Data extracted from a collection:
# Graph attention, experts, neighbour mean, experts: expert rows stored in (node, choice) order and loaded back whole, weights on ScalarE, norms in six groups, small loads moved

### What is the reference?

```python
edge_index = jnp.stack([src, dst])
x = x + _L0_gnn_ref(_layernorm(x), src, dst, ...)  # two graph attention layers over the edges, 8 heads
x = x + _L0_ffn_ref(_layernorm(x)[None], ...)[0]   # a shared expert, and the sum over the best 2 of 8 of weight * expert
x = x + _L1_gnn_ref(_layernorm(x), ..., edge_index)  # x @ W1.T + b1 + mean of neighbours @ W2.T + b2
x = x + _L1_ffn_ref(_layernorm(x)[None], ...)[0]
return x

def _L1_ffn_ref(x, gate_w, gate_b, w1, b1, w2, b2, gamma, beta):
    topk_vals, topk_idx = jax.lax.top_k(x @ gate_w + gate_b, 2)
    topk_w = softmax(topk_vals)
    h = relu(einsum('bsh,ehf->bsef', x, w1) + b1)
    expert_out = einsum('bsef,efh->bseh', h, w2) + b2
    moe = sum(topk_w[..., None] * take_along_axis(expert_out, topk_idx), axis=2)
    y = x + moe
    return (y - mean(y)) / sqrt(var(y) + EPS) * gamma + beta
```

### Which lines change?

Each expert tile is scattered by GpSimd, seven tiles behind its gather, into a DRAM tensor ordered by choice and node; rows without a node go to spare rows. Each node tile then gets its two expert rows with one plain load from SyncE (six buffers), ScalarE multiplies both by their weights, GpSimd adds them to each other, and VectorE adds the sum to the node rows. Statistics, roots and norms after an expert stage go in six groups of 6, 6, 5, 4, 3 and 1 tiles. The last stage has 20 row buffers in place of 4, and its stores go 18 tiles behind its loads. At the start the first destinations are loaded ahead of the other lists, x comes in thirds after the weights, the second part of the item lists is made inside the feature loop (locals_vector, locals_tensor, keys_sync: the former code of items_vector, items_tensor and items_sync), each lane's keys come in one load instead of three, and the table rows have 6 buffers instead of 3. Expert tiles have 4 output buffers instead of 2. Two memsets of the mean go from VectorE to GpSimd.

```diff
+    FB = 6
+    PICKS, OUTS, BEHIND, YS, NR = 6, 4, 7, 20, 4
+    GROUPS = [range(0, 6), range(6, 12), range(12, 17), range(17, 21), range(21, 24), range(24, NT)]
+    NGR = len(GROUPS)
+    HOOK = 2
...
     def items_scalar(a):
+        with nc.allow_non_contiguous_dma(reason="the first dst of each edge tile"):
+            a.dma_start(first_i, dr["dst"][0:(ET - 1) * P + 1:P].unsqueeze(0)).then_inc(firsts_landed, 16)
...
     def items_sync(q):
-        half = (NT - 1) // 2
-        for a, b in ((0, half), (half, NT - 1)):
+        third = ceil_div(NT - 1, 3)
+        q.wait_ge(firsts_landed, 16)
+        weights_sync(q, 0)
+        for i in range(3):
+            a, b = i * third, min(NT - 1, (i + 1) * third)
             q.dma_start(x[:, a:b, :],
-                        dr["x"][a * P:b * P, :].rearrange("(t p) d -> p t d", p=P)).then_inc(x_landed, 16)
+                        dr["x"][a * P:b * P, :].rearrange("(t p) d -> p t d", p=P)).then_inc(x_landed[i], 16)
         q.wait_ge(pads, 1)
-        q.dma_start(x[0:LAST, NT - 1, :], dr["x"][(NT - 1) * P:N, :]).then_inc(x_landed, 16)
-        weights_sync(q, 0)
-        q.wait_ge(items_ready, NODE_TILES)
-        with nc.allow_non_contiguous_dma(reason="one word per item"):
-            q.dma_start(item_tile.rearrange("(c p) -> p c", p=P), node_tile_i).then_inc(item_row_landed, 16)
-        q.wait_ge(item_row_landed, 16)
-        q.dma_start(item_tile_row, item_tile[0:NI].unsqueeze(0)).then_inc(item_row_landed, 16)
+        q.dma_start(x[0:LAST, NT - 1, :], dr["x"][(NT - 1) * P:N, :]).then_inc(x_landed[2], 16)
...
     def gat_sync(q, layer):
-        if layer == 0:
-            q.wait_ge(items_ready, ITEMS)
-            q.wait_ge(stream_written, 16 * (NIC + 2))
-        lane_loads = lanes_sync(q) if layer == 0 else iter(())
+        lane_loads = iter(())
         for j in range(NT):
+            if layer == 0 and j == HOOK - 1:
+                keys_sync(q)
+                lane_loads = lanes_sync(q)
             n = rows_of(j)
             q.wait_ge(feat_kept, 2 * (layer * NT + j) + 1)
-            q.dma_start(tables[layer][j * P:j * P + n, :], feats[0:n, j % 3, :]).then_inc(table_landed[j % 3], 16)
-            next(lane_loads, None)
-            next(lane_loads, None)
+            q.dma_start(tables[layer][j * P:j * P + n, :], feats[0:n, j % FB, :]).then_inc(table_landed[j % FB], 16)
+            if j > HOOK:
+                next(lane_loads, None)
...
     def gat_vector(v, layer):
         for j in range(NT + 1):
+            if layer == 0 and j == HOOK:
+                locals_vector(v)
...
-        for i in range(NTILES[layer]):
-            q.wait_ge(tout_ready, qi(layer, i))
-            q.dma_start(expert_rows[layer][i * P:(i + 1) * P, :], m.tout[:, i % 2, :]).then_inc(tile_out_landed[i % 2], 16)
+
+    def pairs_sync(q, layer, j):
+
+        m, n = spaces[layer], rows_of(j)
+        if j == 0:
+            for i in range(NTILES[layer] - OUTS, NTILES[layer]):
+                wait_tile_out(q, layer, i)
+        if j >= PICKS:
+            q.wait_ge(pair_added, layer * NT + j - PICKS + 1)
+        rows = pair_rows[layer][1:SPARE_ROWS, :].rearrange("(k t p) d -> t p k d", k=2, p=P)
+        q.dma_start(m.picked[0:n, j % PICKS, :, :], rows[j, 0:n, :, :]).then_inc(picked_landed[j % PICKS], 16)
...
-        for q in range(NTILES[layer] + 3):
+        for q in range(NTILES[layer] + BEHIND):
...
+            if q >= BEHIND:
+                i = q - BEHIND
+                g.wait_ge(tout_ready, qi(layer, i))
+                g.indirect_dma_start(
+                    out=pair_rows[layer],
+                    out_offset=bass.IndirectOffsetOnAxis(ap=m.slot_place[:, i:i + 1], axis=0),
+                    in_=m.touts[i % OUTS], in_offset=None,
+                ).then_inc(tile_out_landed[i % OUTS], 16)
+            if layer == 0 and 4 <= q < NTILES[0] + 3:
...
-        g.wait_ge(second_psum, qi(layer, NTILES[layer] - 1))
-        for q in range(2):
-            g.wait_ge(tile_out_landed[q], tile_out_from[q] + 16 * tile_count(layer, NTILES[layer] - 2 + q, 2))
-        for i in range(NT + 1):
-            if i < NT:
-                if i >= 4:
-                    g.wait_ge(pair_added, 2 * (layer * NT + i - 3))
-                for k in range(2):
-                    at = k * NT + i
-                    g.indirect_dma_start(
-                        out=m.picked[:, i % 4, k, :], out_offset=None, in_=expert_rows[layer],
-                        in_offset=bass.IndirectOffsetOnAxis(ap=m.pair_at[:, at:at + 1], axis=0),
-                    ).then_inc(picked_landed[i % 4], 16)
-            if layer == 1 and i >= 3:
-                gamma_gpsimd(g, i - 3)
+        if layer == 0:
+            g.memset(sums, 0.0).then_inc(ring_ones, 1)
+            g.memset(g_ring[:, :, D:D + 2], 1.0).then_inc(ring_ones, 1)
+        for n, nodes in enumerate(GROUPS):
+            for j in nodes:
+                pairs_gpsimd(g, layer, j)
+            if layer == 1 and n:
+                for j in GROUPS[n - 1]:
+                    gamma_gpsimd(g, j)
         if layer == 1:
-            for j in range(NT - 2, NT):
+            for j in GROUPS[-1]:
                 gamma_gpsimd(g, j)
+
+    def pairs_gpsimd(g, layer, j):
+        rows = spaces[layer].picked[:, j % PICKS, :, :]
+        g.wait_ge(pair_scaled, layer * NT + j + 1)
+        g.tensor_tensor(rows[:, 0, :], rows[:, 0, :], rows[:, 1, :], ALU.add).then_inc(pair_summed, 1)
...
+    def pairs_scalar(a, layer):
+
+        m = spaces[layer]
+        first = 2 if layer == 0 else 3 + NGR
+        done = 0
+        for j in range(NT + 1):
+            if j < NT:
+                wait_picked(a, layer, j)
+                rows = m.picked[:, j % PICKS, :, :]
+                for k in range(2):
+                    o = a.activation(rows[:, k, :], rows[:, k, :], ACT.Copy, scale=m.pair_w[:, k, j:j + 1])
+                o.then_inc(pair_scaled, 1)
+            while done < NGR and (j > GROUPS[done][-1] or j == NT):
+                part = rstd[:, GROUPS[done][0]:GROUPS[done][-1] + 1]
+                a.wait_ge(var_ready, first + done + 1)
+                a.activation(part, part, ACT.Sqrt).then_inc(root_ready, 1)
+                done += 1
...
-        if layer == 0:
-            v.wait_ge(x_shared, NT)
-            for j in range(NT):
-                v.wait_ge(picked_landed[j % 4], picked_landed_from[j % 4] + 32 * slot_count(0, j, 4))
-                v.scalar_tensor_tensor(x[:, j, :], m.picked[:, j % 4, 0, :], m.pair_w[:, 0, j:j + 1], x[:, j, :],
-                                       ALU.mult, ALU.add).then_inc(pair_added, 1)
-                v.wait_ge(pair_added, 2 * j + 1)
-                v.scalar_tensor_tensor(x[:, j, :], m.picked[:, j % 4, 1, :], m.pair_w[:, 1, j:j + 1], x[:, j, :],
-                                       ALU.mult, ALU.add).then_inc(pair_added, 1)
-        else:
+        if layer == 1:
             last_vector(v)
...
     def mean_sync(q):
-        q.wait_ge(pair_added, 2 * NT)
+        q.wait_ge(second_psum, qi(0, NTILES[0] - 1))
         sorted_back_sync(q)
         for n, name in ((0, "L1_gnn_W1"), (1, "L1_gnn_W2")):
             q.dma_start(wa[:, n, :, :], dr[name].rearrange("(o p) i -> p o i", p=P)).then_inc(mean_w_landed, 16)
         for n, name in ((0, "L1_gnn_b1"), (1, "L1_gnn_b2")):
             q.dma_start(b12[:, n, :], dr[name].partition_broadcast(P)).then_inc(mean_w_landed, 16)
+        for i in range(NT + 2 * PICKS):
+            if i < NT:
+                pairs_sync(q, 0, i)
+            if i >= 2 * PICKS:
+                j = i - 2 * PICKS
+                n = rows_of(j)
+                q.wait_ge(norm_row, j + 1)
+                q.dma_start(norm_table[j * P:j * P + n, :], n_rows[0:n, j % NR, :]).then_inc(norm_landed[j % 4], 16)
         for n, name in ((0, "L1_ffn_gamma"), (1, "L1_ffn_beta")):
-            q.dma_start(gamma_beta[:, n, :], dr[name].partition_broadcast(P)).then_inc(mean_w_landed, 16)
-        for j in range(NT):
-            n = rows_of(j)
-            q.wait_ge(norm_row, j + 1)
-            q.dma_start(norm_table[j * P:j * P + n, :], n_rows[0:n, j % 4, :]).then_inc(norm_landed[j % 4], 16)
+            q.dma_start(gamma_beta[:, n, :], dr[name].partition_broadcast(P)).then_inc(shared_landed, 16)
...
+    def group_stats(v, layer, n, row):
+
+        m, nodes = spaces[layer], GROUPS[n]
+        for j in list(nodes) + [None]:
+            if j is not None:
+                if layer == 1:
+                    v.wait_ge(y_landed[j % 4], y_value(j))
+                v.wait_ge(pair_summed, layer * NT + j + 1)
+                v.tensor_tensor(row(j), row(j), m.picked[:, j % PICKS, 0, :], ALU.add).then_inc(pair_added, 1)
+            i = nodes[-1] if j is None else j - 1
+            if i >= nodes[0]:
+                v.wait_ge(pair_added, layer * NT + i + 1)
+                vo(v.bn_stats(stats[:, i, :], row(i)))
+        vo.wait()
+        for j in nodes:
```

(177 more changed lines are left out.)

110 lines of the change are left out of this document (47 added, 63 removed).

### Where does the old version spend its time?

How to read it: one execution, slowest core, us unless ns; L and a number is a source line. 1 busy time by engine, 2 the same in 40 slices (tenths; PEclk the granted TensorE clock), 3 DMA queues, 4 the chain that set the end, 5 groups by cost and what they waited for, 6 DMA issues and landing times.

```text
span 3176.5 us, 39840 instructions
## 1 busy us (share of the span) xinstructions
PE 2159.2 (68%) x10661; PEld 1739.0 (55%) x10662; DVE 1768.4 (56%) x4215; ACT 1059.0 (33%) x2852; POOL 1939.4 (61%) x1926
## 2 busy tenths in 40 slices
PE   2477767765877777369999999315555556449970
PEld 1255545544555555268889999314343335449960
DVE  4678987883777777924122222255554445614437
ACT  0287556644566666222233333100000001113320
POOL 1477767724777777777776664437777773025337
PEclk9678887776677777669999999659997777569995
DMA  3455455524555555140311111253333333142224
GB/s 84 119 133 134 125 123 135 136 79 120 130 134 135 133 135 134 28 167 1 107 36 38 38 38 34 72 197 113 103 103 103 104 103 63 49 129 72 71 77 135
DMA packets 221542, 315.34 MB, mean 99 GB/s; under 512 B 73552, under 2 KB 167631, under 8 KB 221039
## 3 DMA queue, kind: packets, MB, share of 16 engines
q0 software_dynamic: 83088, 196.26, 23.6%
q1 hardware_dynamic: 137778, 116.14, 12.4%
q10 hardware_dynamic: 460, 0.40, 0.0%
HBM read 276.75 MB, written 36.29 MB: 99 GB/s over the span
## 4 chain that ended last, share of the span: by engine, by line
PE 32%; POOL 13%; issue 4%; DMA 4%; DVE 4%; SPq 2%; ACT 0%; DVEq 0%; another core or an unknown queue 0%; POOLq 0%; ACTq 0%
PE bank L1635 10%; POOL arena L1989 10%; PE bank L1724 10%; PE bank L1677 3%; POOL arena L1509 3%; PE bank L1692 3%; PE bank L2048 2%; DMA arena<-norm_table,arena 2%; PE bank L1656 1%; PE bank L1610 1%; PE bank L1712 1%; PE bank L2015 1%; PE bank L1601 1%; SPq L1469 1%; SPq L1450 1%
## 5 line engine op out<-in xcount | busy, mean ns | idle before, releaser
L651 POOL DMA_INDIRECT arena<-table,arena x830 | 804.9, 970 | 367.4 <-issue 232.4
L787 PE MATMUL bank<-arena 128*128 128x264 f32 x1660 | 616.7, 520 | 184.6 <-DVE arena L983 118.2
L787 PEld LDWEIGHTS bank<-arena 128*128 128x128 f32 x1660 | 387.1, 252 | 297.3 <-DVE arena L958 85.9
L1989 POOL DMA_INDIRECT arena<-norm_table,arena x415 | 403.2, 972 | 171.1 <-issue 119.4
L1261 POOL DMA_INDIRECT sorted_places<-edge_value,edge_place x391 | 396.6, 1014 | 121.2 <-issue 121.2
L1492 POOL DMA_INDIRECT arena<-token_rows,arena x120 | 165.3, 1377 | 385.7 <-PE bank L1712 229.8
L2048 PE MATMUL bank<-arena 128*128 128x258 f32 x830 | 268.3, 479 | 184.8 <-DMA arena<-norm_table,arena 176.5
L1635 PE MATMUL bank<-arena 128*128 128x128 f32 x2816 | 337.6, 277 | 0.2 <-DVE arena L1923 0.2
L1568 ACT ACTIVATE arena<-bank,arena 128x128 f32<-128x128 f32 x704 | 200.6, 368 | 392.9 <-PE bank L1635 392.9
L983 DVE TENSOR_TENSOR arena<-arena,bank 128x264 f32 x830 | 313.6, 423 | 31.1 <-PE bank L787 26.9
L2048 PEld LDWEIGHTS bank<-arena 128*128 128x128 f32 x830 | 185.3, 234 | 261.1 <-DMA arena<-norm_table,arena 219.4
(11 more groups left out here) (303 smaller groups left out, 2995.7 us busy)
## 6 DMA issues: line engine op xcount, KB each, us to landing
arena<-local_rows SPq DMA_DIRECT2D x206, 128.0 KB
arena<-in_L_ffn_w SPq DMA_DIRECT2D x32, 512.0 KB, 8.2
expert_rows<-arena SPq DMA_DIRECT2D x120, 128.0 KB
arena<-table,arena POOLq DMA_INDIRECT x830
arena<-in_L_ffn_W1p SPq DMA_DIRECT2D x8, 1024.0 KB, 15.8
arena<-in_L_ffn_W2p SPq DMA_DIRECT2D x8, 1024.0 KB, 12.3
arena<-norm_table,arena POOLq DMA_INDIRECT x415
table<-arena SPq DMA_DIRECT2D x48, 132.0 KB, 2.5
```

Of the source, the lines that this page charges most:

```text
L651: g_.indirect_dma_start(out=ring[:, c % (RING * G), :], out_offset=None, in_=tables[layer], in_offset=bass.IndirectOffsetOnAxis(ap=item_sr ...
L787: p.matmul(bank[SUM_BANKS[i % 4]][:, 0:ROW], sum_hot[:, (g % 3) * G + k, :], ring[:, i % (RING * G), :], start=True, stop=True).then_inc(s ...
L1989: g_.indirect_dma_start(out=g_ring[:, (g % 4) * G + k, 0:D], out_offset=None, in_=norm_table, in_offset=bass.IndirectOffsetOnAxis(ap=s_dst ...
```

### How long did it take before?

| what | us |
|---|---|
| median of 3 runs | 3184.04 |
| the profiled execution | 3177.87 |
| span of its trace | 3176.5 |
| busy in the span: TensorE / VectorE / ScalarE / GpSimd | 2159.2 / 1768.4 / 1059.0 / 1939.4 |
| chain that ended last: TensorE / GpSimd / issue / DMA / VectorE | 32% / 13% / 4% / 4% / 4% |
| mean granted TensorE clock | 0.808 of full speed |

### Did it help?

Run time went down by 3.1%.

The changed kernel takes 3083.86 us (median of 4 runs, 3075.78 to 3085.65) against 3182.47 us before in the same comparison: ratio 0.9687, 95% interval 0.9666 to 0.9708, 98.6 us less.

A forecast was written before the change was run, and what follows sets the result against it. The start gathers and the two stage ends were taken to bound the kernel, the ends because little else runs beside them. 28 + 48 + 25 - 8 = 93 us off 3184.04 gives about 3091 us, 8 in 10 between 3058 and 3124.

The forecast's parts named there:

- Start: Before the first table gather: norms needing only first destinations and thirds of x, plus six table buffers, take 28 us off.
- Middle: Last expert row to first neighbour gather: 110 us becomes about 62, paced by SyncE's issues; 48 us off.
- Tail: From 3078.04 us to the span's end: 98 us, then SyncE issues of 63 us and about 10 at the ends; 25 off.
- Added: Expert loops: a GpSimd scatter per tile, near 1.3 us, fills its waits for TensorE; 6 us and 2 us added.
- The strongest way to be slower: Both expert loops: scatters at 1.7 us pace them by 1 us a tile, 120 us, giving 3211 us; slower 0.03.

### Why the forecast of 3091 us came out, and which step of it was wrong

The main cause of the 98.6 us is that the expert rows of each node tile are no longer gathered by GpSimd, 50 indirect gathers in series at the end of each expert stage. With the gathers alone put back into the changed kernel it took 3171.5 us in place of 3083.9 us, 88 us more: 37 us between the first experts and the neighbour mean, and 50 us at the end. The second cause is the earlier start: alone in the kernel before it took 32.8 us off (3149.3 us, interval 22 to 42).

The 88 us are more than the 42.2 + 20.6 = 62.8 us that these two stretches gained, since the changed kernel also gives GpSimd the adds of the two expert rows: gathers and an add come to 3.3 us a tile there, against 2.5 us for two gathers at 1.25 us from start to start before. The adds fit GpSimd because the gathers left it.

_What you should do_
Lines to set down from above: the line with "1059.0 / 1939.4 |", the line with "Run time went down by 3.1%.", and every line between, each exactly as written.

_Written solution_
| busy in the span: TensorE / VectorE / ScalarE / GpSimd | 2159.2 / 1768.4 / 1059.0 / 1939.4 |
| chain that ended last: TensorE / GpSimd / issue / DMA / VectorE | 32% / 13% / 4% / 4% / 4% |
| mean granted TensorE clock | 0.808 of full speed |

### Did it help?

Run time went down by 3.1%.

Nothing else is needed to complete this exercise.